Schumann resonance can support research on global lightning activity and atmospheric electrical conditions. It does not replace weather forecasts, radar, satellites, or local storm warnings. Its value lies in broad atmospheric research rather than direct day-to-day forecasting for the public.
Does Schumann Resonance Affect Human Health?
Some researchers have studied possible biological interactions, but broad health claims remain unproven. Frequency overlap with brain rhythms does not establish a medical effect. As of May 2026, Schumann resonance should not be treated as a therapy or diagnostic tool.
Why Do Online Charts Show Schumann Resonance Spikes?
Many charts show signal strength across time and frequency. A bright band may represent higher amplitude, local interference, or instrument conditions rather than a change in the fundamental frequency. Careful interpretation requires station details, units, calibration, and comparison with other data.
Is Schumann Resonance the Same Everywhere?
The resonance itself is global, but measurements can differ by location. Local electrical noise, sensor type, ground conditions, and station environment can affect readings.

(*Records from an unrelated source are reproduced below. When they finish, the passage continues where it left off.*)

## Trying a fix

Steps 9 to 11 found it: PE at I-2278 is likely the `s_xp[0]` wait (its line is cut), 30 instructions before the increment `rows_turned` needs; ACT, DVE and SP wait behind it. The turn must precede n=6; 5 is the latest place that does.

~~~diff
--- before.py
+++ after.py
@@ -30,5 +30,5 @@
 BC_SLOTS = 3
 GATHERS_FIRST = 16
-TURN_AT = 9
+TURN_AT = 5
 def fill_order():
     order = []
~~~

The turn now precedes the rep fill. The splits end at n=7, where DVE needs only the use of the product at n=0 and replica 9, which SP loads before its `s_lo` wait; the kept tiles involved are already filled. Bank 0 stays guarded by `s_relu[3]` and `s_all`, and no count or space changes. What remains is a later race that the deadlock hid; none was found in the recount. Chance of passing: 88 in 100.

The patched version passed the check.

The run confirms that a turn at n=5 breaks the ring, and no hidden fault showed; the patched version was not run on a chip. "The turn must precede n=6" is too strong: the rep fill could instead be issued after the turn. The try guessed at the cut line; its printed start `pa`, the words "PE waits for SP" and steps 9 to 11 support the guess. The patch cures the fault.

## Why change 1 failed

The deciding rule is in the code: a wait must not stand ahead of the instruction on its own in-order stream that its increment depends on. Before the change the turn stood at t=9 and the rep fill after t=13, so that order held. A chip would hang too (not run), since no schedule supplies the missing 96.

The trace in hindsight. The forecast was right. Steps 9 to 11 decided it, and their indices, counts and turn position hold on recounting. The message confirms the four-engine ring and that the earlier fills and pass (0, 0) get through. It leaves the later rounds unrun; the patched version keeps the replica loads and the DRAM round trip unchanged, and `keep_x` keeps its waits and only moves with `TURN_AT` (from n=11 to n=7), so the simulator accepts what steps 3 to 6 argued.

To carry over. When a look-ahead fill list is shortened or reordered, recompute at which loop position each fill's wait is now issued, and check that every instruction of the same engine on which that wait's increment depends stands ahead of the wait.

Researchers often compare multiple stations to separate global patterns from local artifacts.
How Is the Ionosphere Involved?
The ionosphere forms the upper electrical boundary of the resonant cavity. Its height and conductivity influence how low-frequency waves travel around Earth. Solar radiation, geomagnetic activity, and day-night changes can alter ionospheric conditions and affect the resonance.

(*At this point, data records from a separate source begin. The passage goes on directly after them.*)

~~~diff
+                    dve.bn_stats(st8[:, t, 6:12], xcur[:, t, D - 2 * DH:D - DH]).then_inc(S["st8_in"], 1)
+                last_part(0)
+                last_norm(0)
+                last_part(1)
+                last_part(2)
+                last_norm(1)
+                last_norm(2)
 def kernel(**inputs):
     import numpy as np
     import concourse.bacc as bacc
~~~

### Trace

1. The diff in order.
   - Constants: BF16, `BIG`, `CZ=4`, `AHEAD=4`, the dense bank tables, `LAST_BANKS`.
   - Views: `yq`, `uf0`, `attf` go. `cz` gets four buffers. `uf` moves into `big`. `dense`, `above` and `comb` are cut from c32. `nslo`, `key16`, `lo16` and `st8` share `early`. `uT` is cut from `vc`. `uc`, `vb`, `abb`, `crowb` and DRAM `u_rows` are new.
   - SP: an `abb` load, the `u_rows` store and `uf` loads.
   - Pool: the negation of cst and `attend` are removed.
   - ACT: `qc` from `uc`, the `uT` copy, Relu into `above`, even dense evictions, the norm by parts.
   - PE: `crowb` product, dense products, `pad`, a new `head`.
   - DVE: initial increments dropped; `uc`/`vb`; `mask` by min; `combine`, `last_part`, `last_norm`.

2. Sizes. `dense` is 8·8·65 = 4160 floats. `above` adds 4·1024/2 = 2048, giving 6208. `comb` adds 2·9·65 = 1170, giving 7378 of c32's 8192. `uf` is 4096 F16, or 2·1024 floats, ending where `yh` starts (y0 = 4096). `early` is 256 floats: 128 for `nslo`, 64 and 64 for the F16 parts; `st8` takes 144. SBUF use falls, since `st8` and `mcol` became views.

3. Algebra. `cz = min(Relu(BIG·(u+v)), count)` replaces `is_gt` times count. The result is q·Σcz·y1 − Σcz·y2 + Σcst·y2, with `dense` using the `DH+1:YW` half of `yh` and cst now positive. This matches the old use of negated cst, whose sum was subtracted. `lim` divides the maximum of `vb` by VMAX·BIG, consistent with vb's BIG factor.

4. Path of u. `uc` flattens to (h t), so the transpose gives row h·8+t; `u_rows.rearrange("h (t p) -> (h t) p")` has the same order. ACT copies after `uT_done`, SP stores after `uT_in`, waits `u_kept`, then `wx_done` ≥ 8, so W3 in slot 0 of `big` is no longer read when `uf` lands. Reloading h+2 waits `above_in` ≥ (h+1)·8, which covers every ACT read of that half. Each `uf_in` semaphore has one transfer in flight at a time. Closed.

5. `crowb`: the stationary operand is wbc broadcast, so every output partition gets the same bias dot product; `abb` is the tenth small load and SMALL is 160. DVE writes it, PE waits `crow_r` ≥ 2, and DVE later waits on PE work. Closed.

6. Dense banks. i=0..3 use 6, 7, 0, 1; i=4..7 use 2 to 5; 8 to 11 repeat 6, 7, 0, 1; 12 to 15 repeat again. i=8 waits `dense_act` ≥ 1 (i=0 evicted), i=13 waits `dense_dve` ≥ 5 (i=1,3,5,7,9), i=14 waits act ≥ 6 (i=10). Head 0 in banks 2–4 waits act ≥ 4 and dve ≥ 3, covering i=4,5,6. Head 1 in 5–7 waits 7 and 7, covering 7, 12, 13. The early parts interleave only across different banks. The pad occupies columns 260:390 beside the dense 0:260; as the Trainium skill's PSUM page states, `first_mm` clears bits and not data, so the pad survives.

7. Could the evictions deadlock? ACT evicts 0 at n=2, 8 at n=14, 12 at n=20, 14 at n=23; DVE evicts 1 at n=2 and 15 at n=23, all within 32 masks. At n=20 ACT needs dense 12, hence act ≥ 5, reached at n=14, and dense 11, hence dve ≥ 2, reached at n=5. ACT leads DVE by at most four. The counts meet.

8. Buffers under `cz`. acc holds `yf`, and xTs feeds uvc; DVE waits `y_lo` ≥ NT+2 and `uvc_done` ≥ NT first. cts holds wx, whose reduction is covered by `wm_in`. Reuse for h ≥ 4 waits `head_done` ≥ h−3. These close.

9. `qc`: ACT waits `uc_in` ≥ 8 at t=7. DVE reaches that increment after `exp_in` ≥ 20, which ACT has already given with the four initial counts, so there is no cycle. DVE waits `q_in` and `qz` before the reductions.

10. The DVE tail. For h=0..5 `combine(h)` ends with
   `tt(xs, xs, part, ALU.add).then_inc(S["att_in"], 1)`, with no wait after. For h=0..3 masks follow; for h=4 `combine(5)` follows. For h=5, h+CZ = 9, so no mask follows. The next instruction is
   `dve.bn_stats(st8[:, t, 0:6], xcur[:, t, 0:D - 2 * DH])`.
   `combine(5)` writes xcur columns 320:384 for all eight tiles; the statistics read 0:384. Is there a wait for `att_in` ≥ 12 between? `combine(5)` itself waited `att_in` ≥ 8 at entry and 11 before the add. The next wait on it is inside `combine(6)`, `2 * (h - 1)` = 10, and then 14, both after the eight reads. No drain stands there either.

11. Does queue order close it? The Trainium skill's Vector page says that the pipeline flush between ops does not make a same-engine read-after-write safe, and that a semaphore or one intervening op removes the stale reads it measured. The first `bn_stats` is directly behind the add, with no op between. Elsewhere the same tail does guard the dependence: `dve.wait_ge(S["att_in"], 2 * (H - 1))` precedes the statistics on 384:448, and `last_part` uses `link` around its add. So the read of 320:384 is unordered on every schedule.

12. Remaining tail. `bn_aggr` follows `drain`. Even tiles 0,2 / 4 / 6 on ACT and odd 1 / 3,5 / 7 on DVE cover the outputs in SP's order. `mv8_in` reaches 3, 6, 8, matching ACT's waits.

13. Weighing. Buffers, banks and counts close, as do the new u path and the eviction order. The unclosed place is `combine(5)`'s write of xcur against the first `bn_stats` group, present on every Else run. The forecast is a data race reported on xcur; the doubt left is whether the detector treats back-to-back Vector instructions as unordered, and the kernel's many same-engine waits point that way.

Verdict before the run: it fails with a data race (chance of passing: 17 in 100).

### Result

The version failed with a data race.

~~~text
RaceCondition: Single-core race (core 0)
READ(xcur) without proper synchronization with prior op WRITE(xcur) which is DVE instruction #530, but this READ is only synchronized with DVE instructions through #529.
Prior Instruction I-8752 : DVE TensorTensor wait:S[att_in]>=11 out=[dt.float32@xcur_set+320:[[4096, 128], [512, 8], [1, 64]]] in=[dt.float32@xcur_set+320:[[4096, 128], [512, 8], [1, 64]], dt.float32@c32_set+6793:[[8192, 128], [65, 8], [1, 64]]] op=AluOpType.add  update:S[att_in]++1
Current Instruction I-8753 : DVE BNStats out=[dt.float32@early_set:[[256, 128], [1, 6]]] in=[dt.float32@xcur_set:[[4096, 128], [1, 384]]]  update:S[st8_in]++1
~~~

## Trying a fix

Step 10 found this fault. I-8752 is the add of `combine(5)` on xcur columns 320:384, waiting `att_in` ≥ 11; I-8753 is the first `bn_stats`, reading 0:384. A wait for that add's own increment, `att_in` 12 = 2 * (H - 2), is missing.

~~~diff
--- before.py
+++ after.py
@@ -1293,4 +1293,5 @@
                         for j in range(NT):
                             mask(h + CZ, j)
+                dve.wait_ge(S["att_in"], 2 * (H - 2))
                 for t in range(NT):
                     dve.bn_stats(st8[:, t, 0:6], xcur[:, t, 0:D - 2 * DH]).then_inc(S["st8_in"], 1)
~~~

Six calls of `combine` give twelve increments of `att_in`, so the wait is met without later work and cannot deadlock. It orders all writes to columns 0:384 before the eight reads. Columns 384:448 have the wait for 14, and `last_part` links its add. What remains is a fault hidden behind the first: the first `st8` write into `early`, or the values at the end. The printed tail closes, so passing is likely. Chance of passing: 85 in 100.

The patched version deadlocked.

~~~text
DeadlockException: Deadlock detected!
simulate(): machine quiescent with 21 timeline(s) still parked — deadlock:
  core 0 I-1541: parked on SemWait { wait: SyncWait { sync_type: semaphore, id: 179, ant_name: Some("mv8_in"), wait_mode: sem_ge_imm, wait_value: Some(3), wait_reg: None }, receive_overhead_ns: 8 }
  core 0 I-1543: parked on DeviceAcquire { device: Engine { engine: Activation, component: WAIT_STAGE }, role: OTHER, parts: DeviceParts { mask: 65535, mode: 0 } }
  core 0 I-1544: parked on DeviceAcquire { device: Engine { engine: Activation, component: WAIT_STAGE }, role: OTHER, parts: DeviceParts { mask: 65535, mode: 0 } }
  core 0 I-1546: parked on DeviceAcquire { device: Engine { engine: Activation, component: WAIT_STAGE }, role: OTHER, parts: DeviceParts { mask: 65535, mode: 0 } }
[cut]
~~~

Can Other Planets Have Schumann-Like Resonances?
Other planets or moons may support related resonances if they have the right combination of atmospheric electrical activity, conducting boundaries, and ionospheric structure. Earth remains the best-studied case because it has abundant lightning, dense observations, and a well-characterized ionosphere.
Appendix: Glossary of Key Terms
Schumann Resonance
Schumann resonance is a set of natural electromagnetic peaks produced in the cavity between Earth’s surface and the lower ionosphere. Lightning supplies most of the energy, and the best-known peak usually appears near 7.83 Hz.
Ionosphere
The ionosphere is a charged region of Earth’s upper atmosphere. Solar radiation ionizes gases there, creating free electrons and ions. Its electrical properties affect radio propagation, space weather effects, and the upper boundary of the Schumann resonance cavity.
Extremely Low Frequency
Extremely low frequency refers to very slow electromagnetic oscillations, commonly including frequencies in the range that contains Schumann resonance. These waves have extremely long wavelengths and can interact with planet-scale structures rather than ordinary small antennas.
Earth-Ionosphere Cavity
The Earth-ionosphere cavity is the region between the conducting ground and the lower ionosphere. It acts as a natural waveguide for very low-frequency electromagnetic waves generated mainly by lightning.
Lightning
Lightning is a large electrical discharge that occurs in storms, between clouds, inside clouds, or between clouds and the ground. It supplies broadband electromagnetic energy that helps maintain Schumann resonance.
Global Atmospheric Electrical Circuit
The global atmospheric electrical circuit is the planet-wide movement of charge involving thunderstorms, fair-weather regions, the ionosphere, and Earth’s surface. Schumann resonance belongs to this broader field of atmospheric electricity.
Hertz
Hertz is the unit of frequency equal to one cycle per second. A frequency of 7.83 Hz means 7.83 cycles occur every second.
Spectrogram
A spectrogram is a visual display showing signal strength across frequency and time. Schumann resonance charts often use spectrograms, but their colors must be interpreted with knowledge of units, scale, local noise, and instrument behavior.
Amplitude
Amplitude is the strength or size of a signal. In Schumann resonance, a higher amplitude can indicate a stronger signal at a frequency, but it does not necessarily mean that the frequency itself has changed.
Space Weather
Space weather describes conditions in space driven mainly by solar activity that can affect Earth’s magnetic field, ionosphere, satellites, radio systems, and power infrastructure. Space weather can influence the ionosphere and indirectly affect Schumann resonance measurements.